Will anyone be shocked to see Zydrunas Ilgauskas (right) back in Cleveland?
Kent Smith/NBAE via Getty Images

Ilgauskas situation something the NBA should fix

Posted Mar 1 2010 11:49AM

Seven questions for the next seven days:

Long time no Z?

There will be so many significant things to sort out on the road to a labor deal between the owners and players. But one has to hope that when the new collective bargaining agreement is finally hammered out, there will be a patch to cover the huge loophole that will allow free agent Zydrunas Ilgauskas to likely return to the Cleveland Cavaliers later this month.

Everyone knows, of course, that Ilgauskas was sent to the Washington Wizards as part of the deal that brought Antawn Jamison to Cleveland.
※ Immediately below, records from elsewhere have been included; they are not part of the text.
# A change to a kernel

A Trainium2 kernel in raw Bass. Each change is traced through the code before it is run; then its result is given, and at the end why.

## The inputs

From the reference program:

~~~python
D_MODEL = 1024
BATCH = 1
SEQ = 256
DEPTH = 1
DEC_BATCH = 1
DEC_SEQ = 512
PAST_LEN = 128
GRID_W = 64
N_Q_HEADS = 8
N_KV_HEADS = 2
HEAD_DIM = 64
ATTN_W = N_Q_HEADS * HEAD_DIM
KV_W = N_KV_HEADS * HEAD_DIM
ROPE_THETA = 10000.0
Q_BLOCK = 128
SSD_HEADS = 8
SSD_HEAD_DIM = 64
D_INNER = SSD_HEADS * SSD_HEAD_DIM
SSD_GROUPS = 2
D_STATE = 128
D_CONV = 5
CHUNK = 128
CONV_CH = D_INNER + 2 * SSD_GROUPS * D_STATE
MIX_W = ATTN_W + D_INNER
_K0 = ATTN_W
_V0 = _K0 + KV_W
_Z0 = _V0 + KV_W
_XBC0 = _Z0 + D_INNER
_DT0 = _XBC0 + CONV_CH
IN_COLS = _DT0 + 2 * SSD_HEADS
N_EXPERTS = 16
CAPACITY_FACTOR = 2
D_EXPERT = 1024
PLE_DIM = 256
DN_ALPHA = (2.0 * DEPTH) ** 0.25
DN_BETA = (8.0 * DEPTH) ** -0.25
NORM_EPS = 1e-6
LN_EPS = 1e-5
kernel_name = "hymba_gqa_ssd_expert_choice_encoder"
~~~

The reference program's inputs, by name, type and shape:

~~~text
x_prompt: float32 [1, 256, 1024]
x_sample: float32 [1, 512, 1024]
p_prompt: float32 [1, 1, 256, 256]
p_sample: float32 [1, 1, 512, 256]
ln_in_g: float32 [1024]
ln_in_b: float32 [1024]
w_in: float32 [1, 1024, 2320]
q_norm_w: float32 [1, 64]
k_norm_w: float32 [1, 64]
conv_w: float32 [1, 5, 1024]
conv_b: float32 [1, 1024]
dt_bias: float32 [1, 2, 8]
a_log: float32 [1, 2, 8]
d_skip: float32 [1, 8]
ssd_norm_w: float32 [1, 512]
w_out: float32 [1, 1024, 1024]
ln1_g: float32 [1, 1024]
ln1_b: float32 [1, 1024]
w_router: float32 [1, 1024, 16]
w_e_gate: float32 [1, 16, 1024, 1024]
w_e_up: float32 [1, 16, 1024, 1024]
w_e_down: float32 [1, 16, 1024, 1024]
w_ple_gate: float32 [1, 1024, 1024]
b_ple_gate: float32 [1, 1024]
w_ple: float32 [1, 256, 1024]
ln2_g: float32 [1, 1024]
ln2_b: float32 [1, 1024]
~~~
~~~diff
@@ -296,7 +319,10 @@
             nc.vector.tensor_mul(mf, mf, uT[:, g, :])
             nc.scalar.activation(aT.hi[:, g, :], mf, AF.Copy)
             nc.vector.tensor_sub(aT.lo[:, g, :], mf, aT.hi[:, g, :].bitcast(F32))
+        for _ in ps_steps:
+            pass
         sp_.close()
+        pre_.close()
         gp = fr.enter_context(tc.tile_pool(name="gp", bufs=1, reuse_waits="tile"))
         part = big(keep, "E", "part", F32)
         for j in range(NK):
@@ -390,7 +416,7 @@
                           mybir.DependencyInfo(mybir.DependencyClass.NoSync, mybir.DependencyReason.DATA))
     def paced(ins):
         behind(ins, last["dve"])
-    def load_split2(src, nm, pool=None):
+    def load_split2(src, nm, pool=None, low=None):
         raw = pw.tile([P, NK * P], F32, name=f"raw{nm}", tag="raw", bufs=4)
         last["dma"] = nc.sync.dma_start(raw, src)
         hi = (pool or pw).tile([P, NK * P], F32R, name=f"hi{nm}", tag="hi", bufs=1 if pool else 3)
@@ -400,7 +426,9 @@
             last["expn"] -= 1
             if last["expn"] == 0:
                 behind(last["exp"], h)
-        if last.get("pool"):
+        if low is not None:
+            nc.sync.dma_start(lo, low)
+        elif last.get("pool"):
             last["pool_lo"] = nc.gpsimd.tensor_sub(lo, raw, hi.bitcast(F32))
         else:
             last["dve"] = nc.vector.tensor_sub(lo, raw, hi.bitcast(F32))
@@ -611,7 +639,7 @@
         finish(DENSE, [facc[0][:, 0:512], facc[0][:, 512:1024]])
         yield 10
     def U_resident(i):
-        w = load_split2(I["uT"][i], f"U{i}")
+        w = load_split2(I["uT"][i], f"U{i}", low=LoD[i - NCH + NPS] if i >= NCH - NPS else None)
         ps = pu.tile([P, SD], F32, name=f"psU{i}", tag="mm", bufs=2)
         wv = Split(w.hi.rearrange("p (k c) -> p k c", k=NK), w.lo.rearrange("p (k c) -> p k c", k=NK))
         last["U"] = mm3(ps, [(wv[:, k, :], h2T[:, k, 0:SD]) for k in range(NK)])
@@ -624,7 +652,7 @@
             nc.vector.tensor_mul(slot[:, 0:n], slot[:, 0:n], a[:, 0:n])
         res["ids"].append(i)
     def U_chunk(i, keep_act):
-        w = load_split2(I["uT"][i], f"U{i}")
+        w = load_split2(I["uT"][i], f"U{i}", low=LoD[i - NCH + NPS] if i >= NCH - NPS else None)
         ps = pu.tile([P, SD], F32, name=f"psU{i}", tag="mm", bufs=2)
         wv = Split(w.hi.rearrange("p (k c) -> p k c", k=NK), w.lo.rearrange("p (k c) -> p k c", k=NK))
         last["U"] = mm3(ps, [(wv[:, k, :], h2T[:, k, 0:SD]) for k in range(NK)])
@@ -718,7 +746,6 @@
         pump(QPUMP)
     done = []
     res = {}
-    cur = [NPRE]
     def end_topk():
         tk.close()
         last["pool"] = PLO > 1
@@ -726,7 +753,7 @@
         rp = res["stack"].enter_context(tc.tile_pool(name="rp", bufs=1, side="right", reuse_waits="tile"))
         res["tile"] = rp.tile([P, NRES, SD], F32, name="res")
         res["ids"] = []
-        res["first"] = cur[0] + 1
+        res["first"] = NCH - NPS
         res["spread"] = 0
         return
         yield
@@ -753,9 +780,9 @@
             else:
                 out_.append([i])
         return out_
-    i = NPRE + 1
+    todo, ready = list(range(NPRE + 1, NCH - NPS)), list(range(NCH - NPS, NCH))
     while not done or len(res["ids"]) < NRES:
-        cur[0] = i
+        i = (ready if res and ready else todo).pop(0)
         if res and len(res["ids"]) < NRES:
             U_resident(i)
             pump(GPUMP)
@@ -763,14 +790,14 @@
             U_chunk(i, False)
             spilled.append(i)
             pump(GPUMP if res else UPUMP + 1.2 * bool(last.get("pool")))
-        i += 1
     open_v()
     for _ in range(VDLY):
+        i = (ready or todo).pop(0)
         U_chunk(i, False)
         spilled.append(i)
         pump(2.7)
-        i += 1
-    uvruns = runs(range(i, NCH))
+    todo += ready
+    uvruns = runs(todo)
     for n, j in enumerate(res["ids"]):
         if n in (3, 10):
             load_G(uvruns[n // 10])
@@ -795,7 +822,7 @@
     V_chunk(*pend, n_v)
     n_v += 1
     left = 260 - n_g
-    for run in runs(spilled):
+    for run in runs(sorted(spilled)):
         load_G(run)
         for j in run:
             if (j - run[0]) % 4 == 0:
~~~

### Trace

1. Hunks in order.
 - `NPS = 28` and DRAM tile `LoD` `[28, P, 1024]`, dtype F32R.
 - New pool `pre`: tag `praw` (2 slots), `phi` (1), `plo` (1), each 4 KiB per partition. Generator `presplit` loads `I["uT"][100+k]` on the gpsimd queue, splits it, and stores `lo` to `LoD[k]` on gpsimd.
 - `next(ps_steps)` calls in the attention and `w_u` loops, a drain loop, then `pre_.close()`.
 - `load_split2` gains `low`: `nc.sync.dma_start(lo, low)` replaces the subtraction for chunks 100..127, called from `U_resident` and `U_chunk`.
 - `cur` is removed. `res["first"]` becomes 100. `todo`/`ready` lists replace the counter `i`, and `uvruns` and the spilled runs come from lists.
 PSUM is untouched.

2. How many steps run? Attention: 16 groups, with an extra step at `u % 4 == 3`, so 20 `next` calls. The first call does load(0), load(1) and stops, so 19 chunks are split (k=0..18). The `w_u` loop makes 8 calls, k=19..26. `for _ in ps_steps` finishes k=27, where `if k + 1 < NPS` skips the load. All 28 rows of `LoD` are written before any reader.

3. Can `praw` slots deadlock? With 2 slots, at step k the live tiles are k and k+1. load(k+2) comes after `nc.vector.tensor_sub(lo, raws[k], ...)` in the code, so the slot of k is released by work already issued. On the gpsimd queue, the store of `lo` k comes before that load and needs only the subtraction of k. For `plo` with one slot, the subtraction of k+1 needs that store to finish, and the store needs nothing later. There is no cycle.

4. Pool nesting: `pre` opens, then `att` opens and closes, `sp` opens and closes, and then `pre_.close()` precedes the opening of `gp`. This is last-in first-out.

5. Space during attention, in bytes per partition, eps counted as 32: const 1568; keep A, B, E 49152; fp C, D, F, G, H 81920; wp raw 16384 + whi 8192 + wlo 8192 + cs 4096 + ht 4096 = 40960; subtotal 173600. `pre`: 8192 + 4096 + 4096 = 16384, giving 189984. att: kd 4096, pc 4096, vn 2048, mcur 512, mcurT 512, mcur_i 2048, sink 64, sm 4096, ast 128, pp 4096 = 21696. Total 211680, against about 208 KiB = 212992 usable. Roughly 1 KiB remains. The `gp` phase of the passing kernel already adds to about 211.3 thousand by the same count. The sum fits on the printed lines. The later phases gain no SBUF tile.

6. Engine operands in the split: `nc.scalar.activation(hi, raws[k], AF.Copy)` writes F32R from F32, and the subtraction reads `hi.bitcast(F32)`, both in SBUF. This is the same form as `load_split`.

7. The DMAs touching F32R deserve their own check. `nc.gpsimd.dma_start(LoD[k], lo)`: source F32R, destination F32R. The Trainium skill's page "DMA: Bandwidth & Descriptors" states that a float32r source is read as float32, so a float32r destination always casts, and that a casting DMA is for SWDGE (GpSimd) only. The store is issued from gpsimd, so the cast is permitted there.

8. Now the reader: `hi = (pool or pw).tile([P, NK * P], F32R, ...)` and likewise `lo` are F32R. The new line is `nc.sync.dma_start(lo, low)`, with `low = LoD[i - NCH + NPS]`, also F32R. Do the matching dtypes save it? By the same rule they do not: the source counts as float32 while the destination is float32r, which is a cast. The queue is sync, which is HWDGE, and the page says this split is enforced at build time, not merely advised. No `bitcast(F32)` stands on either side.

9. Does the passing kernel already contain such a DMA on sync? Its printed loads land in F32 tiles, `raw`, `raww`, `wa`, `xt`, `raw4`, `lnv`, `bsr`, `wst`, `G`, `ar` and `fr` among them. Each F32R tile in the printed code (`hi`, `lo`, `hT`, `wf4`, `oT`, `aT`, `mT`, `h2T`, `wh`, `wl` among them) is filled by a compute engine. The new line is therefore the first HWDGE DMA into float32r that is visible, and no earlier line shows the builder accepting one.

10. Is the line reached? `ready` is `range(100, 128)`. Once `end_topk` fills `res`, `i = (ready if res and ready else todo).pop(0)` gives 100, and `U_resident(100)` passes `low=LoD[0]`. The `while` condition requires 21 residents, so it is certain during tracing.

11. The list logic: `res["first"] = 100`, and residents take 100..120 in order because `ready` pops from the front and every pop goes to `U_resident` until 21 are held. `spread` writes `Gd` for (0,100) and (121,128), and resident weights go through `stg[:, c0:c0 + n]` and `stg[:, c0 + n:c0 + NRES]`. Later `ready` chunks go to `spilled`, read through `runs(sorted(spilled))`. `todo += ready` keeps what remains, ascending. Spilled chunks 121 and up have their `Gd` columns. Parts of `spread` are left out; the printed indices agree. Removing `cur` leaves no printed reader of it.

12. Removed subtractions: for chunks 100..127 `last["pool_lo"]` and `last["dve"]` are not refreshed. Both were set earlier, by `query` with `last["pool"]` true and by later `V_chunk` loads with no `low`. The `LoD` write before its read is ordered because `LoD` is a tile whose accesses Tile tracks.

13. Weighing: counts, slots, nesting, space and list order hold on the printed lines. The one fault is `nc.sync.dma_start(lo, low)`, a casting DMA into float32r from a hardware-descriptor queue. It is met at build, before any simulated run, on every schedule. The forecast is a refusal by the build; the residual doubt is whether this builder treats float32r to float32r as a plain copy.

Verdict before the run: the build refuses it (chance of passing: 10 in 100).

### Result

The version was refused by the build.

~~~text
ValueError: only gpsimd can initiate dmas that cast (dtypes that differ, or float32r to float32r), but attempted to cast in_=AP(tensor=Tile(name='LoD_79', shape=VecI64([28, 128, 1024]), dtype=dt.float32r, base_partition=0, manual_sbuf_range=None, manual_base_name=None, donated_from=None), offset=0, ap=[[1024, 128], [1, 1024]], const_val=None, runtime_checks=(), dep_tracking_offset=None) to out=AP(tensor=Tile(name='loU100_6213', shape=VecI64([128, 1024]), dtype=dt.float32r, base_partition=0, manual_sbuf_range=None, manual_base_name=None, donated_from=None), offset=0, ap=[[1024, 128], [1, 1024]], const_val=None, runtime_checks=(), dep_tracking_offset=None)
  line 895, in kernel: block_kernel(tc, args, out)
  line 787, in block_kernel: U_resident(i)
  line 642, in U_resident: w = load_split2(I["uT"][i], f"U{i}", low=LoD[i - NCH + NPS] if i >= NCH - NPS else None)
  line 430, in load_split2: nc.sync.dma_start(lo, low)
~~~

Everyone also knows that any rule permitting Ilgauskas to simply get a buyout from the Washington Wizards and return to the Cavs for the playoffs is wrong.
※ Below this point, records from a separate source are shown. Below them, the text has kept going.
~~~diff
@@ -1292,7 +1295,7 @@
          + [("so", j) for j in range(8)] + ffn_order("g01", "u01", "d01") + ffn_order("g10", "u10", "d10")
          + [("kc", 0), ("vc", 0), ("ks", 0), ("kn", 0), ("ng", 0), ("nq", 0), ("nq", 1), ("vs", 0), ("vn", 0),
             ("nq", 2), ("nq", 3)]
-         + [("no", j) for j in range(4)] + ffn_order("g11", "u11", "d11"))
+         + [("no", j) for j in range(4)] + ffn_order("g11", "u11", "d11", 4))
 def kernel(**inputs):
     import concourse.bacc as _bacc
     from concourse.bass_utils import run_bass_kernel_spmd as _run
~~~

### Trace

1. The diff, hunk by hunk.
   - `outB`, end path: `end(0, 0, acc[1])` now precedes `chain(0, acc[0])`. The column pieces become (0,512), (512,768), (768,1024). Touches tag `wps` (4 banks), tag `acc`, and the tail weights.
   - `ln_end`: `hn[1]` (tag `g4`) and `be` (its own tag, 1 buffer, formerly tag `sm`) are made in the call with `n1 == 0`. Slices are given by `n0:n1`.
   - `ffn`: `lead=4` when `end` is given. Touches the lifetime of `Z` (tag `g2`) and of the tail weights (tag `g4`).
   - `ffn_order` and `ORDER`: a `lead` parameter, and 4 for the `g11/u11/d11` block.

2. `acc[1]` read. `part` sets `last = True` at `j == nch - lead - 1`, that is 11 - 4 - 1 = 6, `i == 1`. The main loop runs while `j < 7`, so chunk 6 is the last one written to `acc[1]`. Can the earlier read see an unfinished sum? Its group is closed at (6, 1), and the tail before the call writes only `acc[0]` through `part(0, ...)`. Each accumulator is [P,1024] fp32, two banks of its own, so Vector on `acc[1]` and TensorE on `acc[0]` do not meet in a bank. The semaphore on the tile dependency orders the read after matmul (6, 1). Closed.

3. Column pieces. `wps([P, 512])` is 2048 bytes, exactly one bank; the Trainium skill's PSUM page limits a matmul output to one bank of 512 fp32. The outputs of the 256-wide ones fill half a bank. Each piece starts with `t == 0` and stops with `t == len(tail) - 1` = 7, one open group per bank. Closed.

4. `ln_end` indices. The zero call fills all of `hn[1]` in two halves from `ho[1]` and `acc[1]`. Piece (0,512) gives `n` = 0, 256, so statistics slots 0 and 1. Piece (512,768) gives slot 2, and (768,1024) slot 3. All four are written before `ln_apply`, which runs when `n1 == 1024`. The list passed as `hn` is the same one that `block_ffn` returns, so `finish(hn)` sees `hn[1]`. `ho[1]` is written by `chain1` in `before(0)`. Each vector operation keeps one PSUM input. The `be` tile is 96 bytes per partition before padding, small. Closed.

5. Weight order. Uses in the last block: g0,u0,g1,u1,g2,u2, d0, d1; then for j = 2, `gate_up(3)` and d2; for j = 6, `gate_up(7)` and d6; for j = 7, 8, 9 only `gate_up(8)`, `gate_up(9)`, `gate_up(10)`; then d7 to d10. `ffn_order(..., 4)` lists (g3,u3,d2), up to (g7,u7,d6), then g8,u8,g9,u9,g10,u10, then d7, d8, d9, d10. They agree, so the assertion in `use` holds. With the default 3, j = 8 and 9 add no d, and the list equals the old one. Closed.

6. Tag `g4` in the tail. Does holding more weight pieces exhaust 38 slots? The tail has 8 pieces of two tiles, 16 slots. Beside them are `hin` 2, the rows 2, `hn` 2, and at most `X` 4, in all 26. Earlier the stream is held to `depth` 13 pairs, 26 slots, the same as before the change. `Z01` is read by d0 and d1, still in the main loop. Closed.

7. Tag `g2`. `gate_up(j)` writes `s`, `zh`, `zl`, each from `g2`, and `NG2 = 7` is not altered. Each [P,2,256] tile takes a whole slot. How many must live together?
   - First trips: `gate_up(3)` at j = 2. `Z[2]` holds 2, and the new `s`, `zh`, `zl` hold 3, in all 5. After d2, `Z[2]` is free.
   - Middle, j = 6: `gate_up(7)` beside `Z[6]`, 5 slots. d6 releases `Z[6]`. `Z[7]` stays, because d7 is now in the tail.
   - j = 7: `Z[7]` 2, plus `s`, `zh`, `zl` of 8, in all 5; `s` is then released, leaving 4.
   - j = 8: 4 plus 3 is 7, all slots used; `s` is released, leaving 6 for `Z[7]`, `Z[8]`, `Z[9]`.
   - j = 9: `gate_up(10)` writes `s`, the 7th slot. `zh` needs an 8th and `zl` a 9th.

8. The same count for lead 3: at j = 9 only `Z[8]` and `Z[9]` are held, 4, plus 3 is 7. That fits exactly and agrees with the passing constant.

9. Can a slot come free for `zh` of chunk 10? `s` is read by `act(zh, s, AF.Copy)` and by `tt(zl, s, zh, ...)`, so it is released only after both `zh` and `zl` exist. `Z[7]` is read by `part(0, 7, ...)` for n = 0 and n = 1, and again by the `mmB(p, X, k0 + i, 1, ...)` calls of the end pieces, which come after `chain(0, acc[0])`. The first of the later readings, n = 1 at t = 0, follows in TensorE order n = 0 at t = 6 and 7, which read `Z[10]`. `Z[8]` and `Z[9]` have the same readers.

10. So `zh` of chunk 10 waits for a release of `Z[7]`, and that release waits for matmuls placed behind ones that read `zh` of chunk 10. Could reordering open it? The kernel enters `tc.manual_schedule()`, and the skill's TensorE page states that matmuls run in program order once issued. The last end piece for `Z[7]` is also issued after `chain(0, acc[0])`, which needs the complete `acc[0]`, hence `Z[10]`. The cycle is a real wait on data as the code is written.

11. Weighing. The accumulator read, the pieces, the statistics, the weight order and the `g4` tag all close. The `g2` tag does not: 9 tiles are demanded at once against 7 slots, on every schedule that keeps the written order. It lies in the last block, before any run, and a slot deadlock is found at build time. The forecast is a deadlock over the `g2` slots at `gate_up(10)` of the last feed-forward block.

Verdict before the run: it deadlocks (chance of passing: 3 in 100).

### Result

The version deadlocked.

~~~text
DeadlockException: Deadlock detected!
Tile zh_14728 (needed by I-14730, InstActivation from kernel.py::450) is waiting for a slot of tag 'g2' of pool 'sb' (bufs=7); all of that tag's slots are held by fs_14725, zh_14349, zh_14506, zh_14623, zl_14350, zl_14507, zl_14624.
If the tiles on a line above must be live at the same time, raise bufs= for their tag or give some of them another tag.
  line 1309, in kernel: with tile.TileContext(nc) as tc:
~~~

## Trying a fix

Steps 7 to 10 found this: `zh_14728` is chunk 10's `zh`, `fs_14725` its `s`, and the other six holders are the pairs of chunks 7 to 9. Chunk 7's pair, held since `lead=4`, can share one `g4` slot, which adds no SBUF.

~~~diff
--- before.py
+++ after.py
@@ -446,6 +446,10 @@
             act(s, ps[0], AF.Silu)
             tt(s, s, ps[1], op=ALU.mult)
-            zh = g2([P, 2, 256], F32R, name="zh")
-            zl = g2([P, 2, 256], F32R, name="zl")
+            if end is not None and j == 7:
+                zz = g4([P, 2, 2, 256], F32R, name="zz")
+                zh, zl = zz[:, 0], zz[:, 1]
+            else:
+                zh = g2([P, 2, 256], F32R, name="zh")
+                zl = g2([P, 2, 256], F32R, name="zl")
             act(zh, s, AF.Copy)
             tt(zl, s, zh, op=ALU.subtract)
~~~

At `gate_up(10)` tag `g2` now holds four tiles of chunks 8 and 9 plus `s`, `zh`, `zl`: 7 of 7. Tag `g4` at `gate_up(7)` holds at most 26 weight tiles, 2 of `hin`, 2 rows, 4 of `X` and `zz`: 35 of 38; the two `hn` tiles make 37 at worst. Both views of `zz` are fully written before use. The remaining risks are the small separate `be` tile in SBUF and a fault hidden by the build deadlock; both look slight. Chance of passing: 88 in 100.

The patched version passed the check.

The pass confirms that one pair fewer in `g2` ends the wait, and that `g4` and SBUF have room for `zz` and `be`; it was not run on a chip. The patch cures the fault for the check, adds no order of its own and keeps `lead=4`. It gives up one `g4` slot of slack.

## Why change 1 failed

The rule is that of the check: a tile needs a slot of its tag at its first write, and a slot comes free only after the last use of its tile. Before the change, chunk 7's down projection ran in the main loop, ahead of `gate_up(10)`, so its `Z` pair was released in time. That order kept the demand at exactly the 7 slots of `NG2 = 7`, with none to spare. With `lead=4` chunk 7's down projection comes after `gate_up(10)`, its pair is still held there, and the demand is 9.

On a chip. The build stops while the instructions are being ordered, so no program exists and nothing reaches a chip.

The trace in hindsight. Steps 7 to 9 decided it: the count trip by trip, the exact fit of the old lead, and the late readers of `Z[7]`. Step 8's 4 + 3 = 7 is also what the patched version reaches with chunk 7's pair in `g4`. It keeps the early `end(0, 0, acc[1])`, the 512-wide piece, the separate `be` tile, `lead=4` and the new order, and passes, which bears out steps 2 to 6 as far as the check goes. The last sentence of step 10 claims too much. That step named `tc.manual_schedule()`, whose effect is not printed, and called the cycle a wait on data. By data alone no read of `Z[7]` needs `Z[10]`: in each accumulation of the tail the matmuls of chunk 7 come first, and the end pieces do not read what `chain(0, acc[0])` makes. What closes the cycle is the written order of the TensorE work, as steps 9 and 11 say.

To quote Woody Allen in Bananas: "It's a travesty of a mockery of a sham of a mockery of a travesty of two mockeries of a sham."

In fact, it is nothing but bananas to think that any team should be able get away with such a blatant circumvention of the salary cap.
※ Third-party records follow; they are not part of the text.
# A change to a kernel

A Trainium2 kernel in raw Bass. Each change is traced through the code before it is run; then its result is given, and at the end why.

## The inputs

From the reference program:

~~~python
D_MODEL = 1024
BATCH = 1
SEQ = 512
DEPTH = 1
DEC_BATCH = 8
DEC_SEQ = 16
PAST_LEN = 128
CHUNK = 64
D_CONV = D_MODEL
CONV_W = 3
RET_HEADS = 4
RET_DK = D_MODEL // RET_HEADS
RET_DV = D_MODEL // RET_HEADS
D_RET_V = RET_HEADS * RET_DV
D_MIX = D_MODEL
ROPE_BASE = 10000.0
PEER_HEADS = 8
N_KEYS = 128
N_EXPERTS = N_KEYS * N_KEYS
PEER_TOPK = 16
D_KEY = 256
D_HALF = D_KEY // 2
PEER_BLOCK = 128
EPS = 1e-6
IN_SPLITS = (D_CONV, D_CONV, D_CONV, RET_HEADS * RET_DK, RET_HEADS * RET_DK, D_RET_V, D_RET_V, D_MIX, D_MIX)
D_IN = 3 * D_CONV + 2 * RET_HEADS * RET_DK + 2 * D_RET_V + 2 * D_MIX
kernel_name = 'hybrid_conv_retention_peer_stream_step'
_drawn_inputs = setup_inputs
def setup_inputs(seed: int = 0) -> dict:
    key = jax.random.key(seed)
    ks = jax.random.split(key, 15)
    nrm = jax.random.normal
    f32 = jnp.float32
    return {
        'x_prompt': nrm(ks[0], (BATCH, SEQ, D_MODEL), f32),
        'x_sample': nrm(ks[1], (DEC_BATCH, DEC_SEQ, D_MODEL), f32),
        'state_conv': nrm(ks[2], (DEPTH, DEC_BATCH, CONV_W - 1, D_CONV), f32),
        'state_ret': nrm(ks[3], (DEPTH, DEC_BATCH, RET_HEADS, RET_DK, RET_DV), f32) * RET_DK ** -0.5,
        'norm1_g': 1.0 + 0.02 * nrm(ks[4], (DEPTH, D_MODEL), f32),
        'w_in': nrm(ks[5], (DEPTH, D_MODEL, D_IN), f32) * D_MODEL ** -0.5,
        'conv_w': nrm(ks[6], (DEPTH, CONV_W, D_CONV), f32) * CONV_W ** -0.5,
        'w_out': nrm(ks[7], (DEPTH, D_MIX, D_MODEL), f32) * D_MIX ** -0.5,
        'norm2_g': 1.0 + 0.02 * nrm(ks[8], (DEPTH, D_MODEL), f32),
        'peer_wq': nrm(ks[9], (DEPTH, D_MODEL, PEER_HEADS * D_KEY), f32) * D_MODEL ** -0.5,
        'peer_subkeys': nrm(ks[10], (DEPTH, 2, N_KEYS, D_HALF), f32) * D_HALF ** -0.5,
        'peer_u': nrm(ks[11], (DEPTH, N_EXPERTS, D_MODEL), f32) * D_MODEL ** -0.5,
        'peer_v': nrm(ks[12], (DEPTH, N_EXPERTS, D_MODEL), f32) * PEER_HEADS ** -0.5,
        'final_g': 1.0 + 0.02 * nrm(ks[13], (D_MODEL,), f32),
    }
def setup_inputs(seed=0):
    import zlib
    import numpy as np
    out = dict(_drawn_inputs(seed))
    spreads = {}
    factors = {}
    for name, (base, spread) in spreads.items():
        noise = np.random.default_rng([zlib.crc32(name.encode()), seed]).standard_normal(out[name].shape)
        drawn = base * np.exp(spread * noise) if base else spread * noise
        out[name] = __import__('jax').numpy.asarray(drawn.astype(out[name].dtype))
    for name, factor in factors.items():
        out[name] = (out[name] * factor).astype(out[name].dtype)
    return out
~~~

Lakers coach Phil Jackson has called it a charade and a sham. When asked his opinion, San Antonio Spurs coach Gregg Popovich, smiled and said, "Me just coach," and then rubbed his thumb and forefinger together as a reminder that previous criticisms of league policy have cost him money.

Sure, Denver, Atlanta, Dallas and Utah, among others, made overtures to Ilgauskas. But it has appeared all along that he is on his way back to Cleveland. The league, to protect its integrity, needs to patch that hole.

Would you like milk with those cupcakes?

The Dallas Mavericks are already riding a seven-game winning streak with the addition of newcomers Caron Butler and Brendan Haywood. Now they have a prime chance to overtake Denver for the No. 2 seed (and home-court in a possible second-round playoff series) or even the Lakers' hold on No. 1.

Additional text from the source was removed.